Each of the fields added to the datasets for filtering is prefixed “Inter_”. They are hidden from the spreadsheet view by default, since they do not add a lot of value in the spreadsheet view. They can be made visible if desired using the “Data Handling” menu.

The first filter we are going to apply is to only show results that have a hydrogen bond. This is done using the ? character in the filter as shown in the figure below.

Filter dataset by wildcard

Filter dataset by a wildcard for a given interaction

Once filtering has been applied, you can see the number of records passing the filter is reduced to 1732 from the input 5073 records (all). We can now step through these poses and see the results in the 3D viewer, with interactions being drawn in 3D.

Note

There are instances where an interaction will not be drawn even if the filter states that an interaction is present. This is because during interaction perception the hydrogen bond network was re-optimized for each target-ligand pair, but these results were not stored for visualization, but only retained for annotations for the use with the filter. In these cases it is likely very intuitive to see that e.g. a Histidine or an Asparagine residue could flip or change state to accommodate a hydrogen bond. This implicit flipping or state change is what the docking algorithm does implicitly, and hence why we are annotating the interaction.

Note that there is a field in the datasets from GigaDocking called “Design Unit ID”, which indicates which receptor a given pose was docked against. Use this field along with the same field on the receptor dataset to correctly display the target-ligand poses and have appropriate interactions drawn.

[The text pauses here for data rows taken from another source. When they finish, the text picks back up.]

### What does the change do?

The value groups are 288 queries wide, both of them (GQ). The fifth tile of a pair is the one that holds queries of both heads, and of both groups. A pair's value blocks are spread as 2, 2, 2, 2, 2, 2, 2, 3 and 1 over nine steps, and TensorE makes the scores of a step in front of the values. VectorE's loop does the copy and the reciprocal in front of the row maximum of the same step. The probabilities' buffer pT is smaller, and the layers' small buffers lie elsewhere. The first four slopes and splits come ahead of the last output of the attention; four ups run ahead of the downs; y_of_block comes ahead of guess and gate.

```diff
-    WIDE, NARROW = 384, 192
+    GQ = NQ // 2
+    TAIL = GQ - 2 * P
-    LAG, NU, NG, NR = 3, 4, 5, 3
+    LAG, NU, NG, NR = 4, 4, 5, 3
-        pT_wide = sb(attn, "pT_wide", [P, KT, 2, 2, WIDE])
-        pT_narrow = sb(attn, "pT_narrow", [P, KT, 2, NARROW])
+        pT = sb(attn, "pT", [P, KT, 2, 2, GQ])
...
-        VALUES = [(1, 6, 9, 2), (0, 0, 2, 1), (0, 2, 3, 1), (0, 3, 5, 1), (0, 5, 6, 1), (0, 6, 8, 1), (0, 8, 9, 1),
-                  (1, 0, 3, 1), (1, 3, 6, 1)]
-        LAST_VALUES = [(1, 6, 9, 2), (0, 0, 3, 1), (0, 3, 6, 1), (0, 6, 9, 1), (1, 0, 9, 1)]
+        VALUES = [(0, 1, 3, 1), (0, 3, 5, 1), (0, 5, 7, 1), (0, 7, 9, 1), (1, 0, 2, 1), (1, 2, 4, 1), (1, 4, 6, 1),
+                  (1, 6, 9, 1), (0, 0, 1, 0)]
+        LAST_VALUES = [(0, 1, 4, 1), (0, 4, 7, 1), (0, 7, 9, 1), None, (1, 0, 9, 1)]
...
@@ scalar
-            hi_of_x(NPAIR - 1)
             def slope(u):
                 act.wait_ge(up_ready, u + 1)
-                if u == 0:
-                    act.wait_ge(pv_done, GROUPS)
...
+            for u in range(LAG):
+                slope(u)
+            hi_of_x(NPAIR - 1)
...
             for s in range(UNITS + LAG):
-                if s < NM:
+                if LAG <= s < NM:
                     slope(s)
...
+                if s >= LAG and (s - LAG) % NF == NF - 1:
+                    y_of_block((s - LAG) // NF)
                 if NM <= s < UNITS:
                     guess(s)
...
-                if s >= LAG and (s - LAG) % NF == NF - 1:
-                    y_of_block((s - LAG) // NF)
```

In the above example we identified all poses with a hydrogen bond, but in a lot of cases, it is interesting to explore which molecules have a hydrogen bond (or any other type of interaction) with a specific residue. In this case we can change the filter to write out a specific residue to filter on. See the figure below, where it is also clear that the subset of poses that fulfill this specific interaction is an even smaller subset of only 484 poses.

Filter dataset by specific interaction

Filter dataset by a specific residue for a given interaction

It is also possible to filter for two specific hydrogen bonds by applying the same filter twice each with a specific residue. Multiple filters can be applied at the same time, but that is beyond the scope of this tutorial.

Next steps

These triaged subset of datasets can be saved out as new datasets and carried forward for further inspection by e.g. Short Trajectory Molecular Dynamics.